Phase 4: Deploy Health Monitor
Copy the included scripts/health-monitor.sh to the standby:
sudo cp health-monitor.sh /usr/local/bin/openclaw-health-monitor.sh
sudo chmod +x /usr/local/bin/openclaw-health-monitor.sh
Edit the variables at the top:
PRIMARY_IP— your primary's Tailscale IPPRIMARY_PORT— your primary's gateway port (default: 18789)SECRETS_HOST— (optional) host to rsync secrets from on promotion
Create the systemd services:
/etc/systemd/system/openclaw-health-monitor.service
[Unit]
Description=OpenClaw Failover Health Monitor
After=network-online.target tailscaled.service
Wants=network-online.target
[Service]
Type=simple
ExecStart=/usr/local/bin/openclaw-health-monitor.sh
Restart=always
RestartSec=10
[Install]
WantedBy=multi-user.target
/etc/systemd/system/openclaw.service
[Unit]
Description=OpenClaw Gateway (Failover)
After=network-online.target tailscaled.service
Wants=network-online.target
[Service]
Type=simple
User=openclaw
Group=openclaw
WorkingDirectory=/home/openclaw/.openclaw/workspace
ExecStart=/usr/bin/openclaw gateway run
Restart=on-failure
RestartSec=5
Environment=HOME=/home/openclaw
Environment=NODE_ENV=production
[Install]
WantedBy=multi-user.target
Enable the monitor (but NOT the gateway — the monitor starts it on promotion):
sudo systemctl daemon-reload
sudo systemctl enable openclaw-health-monitor
sudo systemctl start openclaw-health-monitor
# Do NOT enable openclaw.service — the monitor controls it
Phase 5: Disable Standby Channel on Primary
This is critical. Remove or disable the standby's channel from your primary config:
{
"channels": {
"discord": { "enabled": false }
}
}
Each node owns its channels exclusively. No sharing, no conflicts.
Phase 6: Test
# On primary — simulate failure
sudo systemctl stop openclaw-gateway # or kill the process
# Watch the standby logs
journalctl -u openclaw-health-monitor -f
# Expected: 3 failed checks → PROMOTE → gateway starts → standby channel live
# On primary — recover
sudo systemctl start openclaw-gateway
# Expected: standby detects primary → DEMOTE → gateway stops
Failover Timeline
| Time | Event |
|---|---|
| 0s | Primary goes down |
| 10s | First health check fails |
| 20s | Second check fails |
| 30s | Third check fails → PROMOTE |
| 35s | Git pull, secrets sync |
| 40s | Gateway starting |
| 45s | Standby channel active |
| ~60s | You're reachable again |
Edge Cases
| Scenario | Result |
|---|---|
| Primary dies | Standby promotes in ~30-60s |
| Primary + standby die | You're offline (add a third node?) |
| Network partition | Standby may promote while primary is still running — but since they use different channels, no conflicts |
| Standby reboots | Health monitor auto-restarts (systemd), resumes watching |
| Primary flaps | Promote/demote cycles — health monitor handles it, but consider increasing FAIL_THRESHOLD |
Failback
Recovery is automatic. When the primary comes back:
- Health monitor detects primary healthy
- Stops the standby gateway
- Primary resumes all channels
- Standby returns to watching
No manual intervention needed.
Cost
| Component | Cost |
|---|---|
| VPS (2GB RAM) | $6-12/mo |
| Tailscale | Free (personal) |
| Git repo | Free |
| Total | $6-12/mo |
Tips
- Test monthly. Kill your primary, verify failover works. Trust but verify.

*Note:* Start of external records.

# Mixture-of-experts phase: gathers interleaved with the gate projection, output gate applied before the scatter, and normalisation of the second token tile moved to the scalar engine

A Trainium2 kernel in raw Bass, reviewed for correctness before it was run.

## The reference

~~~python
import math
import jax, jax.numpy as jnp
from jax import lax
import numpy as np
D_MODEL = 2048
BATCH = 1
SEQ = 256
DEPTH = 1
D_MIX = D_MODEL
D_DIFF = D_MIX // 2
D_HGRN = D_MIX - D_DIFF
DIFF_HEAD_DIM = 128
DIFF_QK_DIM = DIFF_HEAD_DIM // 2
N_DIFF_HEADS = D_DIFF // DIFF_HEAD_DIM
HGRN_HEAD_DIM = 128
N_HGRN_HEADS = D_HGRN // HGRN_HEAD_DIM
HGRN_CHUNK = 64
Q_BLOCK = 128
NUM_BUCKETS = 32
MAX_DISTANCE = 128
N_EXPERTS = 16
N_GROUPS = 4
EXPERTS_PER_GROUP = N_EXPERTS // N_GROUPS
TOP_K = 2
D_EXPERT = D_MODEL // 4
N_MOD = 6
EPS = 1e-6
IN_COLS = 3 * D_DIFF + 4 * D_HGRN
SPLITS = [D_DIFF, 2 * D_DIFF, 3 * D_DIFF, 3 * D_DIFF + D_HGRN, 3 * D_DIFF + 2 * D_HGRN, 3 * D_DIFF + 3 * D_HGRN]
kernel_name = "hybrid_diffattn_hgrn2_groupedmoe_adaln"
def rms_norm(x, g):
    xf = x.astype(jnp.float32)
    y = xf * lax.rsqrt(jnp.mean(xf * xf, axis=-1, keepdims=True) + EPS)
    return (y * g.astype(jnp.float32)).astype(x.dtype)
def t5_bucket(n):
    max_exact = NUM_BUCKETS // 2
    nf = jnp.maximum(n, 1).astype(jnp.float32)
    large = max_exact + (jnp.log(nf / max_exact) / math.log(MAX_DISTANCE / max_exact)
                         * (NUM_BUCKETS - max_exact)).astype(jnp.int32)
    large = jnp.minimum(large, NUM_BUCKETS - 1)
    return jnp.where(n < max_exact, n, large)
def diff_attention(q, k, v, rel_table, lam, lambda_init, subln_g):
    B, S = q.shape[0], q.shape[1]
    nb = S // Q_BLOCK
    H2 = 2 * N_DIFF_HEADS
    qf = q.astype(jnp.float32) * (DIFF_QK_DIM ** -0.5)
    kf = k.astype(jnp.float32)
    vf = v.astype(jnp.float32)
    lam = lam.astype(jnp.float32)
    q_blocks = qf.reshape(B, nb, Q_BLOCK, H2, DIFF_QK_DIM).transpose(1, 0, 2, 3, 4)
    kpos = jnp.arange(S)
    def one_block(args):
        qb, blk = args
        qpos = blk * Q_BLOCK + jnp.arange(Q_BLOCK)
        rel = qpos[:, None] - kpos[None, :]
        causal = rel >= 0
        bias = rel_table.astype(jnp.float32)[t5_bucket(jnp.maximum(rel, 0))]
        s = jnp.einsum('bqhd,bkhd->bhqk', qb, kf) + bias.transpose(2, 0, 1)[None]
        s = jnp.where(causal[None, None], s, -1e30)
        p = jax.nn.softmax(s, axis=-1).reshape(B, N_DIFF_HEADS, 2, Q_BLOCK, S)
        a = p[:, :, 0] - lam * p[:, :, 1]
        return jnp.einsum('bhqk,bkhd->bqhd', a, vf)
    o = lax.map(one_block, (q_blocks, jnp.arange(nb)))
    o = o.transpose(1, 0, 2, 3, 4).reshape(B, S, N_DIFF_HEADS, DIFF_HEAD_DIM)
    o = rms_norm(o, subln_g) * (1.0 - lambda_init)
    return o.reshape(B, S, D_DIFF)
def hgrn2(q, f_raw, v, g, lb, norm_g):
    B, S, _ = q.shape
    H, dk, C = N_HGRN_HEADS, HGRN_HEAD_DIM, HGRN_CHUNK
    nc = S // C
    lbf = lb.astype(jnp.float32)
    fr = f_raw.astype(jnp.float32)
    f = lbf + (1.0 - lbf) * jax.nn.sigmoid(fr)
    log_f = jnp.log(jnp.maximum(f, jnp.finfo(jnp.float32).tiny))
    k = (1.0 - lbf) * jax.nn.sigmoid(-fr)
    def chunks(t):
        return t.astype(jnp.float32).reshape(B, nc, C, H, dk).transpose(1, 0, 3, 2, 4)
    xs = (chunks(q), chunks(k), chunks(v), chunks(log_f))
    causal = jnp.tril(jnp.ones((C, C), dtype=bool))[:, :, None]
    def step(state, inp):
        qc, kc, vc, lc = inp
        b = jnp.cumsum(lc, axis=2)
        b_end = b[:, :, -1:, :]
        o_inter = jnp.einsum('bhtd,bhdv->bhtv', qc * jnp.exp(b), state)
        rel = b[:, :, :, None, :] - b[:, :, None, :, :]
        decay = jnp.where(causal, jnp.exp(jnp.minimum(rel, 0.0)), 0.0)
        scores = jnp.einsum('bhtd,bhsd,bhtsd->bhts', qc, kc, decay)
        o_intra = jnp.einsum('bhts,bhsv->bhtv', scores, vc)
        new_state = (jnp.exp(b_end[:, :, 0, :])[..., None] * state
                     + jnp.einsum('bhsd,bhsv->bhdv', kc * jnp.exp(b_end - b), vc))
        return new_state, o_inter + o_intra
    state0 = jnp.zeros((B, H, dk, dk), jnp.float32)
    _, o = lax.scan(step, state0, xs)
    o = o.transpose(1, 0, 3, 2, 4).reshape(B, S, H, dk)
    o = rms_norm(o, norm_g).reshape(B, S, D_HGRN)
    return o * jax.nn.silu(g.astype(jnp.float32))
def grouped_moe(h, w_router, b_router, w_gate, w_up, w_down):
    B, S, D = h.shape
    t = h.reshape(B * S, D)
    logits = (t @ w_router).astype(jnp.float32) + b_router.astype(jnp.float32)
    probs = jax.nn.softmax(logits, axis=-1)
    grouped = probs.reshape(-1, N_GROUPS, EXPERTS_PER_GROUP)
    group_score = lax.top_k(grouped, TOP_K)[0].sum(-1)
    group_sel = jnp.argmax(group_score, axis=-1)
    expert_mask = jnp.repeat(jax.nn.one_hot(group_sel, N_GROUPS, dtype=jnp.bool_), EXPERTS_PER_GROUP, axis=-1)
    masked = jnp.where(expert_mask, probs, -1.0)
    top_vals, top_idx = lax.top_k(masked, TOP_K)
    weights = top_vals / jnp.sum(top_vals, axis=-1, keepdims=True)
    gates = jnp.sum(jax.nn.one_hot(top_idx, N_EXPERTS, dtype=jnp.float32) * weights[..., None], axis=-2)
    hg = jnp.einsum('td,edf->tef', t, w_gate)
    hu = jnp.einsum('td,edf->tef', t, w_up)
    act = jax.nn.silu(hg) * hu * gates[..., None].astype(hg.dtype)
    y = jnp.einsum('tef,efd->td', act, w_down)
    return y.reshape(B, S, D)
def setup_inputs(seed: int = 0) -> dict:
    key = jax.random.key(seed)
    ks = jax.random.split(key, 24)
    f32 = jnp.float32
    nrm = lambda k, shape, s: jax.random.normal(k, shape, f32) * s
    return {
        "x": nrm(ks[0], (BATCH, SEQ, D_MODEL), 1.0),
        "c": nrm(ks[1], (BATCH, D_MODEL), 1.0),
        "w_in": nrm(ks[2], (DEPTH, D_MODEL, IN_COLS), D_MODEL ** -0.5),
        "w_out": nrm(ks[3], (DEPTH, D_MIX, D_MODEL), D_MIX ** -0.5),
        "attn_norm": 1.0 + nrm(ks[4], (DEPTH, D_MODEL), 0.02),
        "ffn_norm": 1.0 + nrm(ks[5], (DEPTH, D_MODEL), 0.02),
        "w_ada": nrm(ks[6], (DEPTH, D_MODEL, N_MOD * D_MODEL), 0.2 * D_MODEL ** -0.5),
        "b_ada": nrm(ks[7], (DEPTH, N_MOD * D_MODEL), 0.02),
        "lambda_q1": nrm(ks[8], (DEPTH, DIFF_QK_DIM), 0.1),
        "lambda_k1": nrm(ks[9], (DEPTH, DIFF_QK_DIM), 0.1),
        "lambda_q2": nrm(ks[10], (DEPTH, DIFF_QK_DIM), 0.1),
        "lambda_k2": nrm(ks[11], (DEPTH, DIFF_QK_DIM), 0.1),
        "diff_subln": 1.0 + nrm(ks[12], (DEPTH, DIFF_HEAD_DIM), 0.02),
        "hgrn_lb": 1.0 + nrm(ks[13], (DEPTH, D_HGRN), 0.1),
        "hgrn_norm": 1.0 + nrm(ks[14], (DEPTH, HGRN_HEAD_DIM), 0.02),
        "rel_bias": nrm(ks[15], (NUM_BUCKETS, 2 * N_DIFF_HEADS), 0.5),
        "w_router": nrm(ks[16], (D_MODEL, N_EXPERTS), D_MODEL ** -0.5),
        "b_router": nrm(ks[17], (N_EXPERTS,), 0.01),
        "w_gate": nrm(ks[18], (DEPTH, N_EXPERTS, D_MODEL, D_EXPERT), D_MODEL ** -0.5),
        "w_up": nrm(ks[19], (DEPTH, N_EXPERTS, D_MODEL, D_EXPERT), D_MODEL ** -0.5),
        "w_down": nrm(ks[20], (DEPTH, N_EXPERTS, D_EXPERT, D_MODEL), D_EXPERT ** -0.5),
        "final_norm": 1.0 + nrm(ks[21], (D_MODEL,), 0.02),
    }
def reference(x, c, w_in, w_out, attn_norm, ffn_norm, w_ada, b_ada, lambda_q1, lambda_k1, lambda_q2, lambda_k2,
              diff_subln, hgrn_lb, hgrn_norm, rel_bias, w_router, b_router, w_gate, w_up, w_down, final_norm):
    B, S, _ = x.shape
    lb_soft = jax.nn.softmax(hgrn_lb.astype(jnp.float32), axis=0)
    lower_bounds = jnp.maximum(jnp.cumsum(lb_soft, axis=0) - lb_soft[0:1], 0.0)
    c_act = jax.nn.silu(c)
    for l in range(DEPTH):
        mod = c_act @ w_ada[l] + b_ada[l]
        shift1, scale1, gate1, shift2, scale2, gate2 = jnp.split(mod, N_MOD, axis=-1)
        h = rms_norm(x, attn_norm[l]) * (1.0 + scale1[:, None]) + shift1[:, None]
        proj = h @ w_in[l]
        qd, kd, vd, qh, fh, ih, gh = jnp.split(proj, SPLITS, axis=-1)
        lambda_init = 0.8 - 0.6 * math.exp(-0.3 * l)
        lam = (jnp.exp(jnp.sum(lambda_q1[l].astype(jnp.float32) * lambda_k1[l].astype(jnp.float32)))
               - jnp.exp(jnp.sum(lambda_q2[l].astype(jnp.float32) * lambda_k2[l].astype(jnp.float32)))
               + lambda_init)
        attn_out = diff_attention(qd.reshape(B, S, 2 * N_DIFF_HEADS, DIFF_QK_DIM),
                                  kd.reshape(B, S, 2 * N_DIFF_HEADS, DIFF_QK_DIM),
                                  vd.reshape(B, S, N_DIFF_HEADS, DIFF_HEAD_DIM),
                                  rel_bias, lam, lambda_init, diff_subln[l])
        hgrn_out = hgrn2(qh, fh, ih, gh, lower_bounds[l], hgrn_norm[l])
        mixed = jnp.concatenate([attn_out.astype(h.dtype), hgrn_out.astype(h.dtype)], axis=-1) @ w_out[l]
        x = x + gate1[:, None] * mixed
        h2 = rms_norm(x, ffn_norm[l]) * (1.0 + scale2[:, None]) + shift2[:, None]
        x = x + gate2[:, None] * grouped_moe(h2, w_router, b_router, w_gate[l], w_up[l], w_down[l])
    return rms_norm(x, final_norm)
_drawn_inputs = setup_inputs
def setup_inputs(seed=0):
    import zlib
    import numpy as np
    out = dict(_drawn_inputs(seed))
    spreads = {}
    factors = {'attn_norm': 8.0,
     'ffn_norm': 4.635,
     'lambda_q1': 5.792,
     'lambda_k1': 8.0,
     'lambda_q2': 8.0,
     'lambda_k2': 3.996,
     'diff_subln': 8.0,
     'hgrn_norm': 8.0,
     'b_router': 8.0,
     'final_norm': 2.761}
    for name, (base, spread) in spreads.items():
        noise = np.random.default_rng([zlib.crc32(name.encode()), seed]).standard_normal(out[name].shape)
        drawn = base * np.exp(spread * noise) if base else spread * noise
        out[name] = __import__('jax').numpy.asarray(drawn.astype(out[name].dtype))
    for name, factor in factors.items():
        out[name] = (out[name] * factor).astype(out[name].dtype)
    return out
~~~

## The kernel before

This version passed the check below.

- Keep the standby minimal. No crons, no extra channels. It's recovery mode.
- Git push frequently. The standby's workspace is only as fresh as your last push.
- Use Tailscale. It makes cross-VPS networking trivial. No firewall rules, no port forwarding.
- Different bot tokens. If using Discord on both, you need two bot applications. Same bot token = last-connect-wins.
- Monitor the monitor. Check
journalctl -u openclaw-health-monitoroccasionally to make sure it's running.